━━ Records shown

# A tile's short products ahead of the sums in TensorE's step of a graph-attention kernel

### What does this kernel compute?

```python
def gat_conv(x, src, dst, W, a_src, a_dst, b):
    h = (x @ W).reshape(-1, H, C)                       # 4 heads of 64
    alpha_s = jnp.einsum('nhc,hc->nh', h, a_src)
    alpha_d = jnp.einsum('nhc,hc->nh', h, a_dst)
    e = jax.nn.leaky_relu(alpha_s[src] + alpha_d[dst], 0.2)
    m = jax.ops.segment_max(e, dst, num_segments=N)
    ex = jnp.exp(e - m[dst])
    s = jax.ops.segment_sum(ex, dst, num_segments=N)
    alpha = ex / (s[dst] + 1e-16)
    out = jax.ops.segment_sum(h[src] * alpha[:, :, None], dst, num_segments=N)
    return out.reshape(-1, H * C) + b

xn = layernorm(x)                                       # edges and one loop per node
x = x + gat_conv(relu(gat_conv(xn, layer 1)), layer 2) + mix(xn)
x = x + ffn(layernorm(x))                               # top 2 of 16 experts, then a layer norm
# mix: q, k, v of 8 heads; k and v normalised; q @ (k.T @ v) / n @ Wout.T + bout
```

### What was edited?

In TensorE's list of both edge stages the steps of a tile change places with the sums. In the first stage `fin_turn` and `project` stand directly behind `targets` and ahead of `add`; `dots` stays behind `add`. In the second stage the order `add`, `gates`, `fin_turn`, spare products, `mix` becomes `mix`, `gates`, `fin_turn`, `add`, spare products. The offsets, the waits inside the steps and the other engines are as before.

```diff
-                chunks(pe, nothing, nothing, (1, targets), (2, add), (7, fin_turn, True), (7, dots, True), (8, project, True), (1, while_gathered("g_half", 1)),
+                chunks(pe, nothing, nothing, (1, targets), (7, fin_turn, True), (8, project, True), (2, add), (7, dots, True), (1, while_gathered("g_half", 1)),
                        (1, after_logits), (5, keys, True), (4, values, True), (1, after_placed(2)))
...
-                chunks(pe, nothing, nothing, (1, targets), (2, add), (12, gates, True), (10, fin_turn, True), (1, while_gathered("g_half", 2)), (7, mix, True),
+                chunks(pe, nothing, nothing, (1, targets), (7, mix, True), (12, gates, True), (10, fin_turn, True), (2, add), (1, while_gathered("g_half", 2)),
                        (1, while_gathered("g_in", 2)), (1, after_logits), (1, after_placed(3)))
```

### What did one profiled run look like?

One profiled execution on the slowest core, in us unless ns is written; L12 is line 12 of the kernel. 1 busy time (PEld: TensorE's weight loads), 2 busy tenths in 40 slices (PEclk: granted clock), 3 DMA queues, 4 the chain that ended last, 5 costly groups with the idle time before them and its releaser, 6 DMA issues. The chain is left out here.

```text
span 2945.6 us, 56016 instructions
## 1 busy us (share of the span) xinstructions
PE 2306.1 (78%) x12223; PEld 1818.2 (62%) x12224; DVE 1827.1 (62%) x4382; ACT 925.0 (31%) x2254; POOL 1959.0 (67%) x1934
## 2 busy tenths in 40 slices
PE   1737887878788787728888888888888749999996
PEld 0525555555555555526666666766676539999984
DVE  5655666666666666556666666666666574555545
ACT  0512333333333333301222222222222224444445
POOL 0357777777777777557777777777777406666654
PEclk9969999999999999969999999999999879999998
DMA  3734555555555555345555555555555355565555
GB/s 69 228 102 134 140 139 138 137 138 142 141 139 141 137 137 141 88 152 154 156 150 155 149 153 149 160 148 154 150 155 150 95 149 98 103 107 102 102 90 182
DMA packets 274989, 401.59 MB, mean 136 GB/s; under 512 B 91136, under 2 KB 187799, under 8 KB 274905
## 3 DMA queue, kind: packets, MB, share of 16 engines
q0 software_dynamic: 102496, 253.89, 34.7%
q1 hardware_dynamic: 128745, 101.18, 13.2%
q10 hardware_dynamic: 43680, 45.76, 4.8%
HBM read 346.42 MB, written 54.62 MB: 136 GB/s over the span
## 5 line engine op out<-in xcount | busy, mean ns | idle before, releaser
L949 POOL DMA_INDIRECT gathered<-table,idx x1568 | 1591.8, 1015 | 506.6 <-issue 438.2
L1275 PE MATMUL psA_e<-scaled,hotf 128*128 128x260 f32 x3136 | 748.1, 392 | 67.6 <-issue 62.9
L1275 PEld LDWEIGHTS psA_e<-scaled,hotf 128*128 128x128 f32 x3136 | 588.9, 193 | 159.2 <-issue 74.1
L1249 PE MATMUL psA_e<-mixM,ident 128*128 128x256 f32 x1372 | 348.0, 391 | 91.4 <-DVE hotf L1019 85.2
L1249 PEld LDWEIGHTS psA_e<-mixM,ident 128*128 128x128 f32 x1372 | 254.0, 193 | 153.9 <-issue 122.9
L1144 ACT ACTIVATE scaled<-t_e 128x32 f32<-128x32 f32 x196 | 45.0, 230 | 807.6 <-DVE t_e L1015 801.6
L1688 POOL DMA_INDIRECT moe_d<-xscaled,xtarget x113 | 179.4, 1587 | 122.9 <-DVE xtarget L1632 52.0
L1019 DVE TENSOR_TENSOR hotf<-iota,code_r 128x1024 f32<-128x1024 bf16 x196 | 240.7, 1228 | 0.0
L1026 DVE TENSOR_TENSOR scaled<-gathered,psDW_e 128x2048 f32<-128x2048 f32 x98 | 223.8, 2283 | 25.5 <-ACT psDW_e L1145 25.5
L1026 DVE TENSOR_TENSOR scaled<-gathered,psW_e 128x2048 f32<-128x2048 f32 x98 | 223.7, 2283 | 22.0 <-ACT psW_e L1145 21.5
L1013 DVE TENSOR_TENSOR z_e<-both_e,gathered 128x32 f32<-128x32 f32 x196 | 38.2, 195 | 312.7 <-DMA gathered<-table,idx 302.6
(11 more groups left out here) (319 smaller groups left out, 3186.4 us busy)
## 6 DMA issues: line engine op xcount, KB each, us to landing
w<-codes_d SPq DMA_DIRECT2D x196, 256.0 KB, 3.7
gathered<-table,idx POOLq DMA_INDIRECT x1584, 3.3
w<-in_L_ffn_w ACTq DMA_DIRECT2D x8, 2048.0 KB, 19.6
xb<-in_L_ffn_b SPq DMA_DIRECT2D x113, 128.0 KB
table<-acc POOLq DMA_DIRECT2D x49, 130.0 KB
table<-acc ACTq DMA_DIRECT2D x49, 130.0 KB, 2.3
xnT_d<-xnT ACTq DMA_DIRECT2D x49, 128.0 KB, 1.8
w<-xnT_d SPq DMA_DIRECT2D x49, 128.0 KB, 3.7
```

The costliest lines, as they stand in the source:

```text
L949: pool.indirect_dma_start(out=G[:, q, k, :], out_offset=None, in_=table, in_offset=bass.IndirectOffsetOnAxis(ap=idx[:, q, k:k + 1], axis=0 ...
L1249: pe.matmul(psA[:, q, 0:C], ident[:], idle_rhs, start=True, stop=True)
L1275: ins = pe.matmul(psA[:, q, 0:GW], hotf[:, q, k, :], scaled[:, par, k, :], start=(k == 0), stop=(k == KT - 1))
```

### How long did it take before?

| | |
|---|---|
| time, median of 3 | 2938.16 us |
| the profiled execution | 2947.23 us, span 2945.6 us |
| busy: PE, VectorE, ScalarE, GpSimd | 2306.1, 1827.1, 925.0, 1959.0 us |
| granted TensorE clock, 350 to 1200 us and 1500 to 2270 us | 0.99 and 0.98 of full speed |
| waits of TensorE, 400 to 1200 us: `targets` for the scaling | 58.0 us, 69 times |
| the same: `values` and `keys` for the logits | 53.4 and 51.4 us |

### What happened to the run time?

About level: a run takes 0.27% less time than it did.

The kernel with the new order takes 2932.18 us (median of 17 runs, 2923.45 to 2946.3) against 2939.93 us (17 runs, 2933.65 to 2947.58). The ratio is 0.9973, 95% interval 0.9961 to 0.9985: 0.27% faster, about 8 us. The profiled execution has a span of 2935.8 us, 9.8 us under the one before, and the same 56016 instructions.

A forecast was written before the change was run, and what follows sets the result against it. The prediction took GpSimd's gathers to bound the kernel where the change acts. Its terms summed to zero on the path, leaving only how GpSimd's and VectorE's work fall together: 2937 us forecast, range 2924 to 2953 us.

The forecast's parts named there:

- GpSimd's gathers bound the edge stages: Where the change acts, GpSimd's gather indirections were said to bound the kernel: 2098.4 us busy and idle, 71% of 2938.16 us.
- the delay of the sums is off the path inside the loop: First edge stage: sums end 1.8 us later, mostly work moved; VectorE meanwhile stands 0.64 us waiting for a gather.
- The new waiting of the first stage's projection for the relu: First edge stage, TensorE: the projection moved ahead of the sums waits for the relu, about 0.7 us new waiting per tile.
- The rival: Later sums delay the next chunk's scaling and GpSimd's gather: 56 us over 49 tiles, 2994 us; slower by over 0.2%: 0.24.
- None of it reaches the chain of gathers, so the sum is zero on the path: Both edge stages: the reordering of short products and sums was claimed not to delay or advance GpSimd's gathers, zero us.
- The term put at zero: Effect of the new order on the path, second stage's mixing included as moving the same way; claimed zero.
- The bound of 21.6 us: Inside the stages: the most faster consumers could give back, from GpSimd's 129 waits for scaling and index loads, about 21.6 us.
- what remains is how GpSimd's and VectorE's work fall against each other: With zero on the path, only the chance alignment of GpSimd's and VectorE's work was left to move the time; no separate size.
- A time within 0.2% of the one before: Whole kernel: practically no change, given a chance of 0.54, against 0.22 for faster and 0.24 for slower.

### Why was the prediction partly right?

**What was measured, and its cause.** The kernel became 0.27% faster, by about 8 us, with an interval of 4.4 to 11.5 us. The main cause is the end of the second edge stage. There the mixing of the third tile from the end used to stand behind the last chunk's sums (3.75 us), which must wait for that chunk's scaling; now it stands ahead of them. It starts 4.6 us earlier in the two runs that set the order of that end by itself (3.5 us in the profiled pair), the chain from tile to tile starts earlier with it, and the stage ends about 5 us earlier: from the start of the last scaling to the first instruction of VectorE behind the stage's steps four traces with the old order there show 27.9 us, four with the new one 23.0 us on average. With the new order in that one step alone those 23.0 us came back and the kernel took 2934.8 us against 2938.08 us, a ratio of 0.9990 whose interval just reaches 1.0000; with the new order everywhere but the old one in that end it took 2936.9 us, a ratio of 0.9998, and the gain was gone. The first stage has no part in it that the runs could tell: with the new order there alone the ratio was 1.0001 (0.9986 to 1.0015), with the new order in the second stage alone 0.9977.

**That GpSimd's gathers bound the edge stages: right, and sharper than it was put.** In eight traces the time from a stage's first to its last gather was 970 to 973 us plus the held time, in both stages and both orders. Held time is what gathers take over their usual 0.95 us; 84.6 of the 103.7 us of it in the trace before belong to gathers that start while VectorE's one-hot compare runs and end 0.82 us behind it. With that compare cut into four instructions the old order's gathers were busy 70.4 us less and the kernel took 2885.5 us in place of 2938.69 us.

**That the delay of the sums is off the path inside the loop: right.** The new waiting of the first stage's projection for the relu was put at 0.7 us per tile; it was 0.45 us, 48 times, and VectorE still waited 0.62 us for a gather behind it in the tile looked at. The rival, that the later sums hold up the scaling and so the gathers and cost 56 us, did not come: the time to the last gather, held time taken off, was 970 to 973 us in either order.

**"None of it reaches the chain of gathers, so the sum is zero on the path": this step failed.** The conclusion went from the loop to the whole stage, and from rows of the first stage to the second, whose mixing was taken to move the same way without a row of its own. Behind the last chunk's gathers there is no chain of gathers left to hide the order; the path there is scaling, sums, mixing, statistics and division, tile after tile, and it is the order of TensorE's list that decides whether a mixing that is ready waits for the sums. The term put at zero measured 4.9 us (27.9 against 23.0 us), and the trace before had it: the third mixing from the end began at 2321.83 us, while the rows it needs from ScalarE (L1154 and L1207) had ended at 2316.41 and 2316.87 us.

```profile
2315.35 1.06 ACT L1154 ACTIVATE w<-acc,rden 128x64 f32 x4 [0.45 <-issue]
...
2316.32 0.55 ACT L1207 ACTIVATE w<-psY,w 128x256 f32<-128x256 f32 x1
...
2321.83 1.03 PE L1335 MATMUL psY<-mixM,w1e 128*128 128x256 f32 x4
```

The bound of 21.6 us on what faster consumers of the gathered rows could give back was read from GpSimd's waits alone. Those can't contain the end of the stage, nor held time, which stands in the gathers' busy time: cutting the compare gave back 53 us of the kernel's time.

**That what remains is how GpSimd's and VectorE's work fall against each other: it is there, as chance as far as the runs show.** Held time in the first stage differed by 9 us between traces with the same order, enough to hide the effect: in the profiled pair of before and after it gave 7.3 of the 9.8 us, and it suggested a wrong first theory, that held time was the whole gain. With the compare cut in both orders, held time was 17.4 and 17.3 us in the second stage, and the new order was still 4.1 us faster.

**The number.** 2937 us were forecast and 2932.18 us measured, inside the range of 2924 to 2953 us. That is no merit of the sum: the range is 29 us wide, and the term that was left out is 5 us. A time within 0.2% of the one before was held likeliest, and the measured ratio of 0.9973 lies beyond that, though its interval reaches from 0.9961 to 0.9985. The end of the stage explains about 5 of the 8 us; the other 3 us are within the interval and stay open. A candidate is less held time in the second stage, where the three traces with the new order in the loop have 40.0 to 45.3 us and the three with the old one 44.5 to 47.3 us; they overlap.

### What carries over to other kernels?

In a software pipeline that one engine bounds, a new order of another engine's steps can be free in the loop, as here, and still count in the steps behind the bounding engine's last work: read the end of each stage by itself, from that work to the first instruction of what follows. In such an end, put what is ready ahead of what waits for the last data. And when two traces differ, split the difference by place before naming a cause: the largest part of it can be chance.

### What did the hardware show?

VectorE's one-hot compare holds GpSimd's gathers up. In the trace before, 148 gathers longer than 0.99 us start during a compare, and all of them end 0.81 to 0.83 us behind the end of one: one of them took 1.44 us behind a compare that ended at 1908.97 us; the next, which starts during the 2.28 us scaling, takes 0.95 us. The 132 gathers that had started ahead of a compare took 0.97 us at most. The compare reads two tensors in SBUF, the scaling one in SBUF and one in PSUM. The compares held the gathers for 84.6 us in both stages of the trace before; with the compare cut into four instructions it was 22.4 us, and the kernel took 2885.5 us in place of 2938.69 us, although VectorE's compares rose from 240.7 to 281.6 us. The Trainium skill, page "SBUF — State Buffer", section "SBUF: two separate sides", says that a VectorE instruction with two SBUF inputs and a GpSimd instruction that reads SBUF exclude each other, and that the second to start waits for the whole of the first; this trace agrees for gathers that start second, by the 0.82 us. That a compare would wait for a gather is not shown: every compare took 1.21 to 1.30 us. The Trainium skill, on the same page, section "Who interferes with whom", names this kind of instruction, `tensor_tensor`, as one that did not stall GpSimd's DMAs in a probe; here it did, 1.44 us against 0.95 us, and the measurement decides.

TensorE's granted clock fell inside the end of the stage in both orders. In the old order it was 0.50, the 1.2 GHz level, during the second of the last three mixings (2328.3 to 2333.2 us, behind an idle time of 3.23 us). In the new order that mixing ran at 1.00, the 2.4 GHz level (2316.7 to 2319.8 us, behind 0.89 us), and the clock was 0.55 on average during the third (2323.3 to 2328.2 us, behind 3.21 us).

━━━━

» **What to work on**: Working from the entries above, find every line in which the word "loads" occurs and copy it.

» **Result of this task**:
One profiled execution on the slowest core, in us unless ns is written; L12 is line 12 of the kernel. 1 busy time (PEld: TensorE's weight loads), 2 busy tenths in 40 slices (PEclk: granted clock), 3 DMA queues, 4 the chain that ended last, 5 costly groups with the idle time before them and its releaser, 6 DMA issues. The chain is left out here.
- The bound of 21.6 us: Inside the stages: the most faster consumers could give back, from GpSimd's 129 waits for scaling and index loads, about 21.6 us.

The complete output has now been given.